Boys for Beauty, an eye-opening expose about the lives of three Taipei teenagers who were gay, was published by Chen in 1999. The film demonstrated the societal pressures that each subject’s relatives faced and took a bold stand against gender norms. It was a significant achievement for Taiwanese cinema and a box office hit.

Boys for Beauty received numerous awards and placements at film festivals, including the Audience Award at the Taiwan International Documentary Festival in 2000. In her inspiring acceptance speech, Chen praised the LGBTQ+ movement and invited several directors to stand with her on stage.

Mickey Chen’s own difficult childhood and struggles with coming out to a father who initially rejected him due to his gender served as inspiration for a lot of his work. Because he had brought disgrace to the family, his father made him kneel in front of ancestral tablets.

In his autobiography Taipei Father, New York Mother (台北爸爸,紐約媽媽), Chen discusses the difficulties his family faced. After its release in 2011, it became a best-seller and won the award Taipei International Book Exhibition Prize. In 2012, Chen also turned it into a stage play. In the end, Chen made amends with his father.
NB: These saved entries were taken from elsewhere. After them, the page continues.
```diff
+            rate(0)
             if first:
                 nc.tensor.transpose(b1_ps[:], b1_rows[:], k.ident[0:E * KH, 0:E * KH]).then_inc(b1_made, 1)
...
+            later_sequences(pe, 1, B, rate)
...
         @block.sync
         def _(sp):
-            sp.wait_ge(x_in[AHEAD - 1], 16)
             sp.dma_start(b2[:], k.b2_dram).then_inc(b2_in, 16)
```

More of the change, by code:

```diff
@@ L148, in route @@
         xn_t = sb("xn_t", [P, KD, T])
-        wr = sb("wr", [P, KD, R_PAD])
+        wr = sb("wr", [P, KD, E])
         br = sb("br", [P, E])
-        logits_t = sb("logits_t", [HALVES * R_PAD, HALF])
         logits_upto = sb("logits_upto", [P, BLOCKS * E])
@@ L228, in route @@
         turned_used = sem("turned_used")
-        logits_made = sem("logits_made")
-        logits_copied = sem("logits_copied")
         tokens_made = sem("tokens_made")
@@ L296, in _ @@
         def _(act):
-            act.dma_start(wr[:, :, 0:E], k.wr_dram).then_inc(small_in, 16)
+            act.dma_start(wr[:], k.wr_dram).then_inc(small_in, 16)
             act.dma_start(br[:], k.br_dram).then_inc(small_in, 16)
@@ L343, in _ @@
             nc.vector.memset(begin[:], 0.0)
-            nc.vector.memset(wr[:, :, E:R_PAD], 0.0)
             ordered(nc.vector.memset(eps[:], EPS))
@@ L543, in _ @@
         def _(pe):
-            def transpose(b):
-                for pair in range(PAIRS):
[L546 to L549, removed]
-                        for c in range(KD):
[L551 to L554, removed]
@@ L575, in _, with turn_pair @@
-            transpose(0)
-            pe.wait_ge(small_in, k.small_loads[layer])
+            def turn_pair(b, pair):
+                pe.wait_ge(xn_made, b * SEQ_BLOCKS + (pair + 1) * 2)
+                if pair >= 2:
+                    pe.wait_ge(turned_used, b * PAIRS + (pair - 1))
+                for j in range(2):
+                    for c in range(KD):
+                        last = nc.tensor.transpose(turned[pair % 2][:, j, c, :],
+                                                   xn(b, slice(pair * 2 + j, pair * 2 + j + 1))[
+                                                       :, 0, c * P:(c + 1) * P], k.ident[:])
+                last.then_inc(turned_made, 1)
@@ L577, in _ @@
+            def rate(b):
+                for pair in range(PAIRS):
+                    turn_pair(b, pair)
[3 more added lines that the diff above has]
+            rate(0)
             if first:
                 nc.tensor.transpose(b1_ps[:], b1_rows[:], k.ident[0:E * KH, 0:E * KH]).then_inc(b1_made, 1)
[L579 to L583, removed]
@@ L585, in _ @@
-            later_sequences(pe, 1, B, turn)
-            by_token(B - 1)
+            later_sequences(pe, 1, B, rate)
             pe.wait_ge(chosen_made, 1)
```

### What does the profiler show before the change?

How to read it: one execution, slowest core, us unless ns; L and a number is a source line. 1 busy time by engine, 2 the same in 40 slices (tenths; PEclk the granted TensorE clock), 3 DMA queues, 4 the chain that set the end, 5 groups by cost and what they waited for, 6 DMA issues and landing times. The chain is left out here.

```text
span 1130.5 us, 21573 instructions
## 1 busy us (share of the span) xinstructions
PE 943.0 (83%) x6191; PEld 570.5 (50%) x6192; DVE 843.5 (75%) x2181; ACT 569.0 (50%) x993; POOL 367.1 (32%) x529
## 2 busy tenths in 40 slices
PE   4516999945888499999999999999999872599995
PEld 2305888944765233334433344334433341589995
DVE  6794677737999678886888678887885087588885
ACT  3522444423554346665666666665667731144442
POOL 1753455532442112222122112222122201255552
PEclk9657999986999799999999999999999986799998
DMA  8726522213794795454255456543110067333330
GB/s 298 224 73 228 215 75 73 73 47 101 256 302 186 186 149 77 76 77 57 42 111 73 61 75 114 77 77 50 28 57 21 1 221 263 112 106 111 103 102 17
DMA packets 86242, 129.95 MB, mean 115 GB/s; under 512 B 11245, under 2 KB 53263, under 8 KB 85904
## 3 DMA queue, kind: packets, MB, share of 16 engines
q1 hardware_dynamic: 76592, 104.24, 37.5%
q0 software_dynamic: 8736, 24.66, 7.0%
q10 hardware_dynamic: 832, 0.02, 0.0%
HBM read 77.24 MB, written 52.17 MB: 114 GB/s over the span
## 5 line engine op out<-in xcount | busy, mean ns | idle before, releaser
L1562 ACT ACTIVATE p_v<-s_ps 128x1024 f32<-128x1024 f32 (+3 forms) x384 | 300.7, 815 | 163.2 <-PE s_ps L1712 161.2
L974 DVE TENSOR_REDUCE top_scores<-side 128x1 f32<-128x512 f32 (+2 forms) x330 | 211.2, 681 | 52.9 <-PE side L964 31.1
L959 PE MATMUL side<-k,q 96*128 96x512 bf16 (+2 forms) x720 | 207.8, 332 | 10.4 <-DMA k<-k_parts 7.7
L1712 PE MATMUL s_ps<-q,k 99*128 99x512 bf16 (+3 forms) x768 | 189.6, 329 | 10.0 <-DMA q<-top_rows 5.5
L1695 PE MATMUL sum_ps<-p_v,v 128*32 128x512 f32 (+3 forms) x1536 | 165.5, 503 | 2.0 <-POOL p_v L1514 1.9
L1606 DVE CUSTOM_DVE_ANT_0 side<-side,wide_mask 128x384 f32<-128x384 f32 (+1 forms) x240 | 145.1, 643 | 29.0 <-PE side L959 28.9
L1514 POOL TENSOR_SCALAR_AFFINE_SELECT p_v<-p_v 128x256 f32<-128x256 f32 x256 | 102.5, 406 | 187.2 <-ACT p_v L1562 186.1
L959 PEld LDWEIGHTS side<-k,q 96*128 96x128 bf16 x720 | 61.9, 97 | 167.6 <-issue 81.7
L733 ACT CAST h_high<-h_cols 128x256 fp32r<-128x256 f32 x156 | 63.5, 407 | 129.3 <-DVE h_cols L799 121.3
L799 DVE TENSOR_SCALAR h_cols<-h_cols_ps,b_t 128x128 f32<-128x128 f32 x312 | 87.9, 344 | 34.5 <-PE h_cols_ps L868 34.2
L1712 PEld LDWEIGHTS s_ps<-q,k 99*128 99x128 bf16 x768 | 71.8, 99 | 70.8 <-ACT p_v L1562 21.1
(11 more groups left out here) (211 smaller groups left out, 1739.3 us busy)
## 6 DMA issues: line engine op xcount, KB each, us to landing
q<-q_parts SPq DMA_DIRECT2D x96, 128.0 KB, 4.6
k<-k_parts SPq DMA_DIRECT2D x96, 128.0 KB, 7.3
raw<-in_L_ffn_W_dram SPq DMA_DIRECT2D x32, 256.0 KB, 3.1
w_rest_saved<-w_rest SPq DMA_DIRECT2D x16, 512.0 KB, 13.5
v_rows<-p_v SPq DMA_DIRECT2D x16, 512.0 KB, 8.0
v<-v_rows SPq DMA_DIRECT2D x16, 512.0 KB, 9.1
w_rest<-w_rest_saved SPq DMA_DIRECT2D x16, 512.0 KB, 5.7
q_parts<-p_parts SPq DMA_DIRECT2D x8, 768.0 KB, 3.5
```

Many more documentaries were written and directed by Mickey Chen, including Fragile in Love (2007), Memorandum on Happiness (2003), and Scars on Memory (2005). In 2011, she also published Taipei Father, New York Mother, a book about the childhood tragedies in her family.

Mickey Chen’s unwavering support for LGBT rights, which frequently saw him take to the streets, frequently made headlines in the media. He referred to himself by his feminine name, Lao Niang (老娘) and the outside world knew her as Jade Sister (琪姐),.
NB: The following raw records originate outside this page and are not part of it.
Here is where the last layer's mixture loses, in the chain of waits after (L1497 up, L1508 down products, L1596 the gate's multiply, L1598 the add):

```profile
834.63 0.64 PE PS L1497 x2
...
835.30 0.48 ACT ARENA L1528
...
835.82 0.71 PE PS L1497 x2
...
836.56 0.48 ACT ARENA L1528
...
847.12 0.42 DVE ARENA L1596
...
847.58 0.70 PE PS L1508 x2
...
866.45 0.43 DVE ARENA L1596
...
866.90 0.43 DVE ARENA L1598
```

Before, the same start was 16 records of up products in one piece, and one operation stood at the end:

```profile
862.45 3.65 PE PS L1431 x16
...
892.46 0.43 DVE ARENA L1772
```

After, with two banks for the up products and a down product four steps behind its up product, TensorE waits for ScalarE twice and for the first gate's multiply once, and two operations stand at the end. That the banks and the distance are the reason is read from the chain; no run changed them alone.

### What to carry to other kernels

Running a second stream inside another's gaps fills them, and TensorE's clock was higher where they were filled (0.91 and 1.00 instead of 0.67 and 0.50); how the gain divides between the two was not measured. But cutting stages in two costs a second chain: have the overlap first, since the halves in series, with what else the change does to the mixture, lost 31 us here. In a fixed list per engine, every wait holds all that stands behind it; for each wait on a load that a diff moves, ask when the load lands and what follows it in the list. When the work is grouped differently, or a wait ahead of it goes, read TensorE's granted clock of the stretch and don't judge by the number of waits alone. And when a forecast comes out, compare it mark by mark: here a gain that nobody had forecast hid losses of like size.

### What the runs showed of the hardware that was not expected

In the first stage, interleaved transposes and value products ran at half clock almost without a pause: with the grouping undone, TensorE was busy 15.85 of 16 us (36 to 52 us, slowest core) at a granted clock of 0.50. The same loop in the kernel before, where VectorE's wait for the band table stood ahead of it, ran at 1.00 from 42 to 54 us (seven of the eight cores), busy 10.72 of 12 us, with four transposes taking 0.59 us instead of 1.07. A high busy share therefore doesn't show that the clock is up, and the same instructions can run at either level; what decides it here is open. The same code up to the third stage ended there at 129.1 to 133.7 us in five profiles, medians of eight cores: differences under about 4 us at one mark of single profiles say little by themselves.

He had high blood pressure for many years before passing away in 2018 at the age of 51 from cardiogenic shock.

Mickey Chen was a trailblazer in Taiwan’s progressive LGBTQ+ societal views. Throughout her career, she documented significant events in the country’s LGBTQ+ history and opened people’s eyes to them.

To commemorate Mickey Chen, Google featured a Google Doodle on its homepage on March 1, 2023.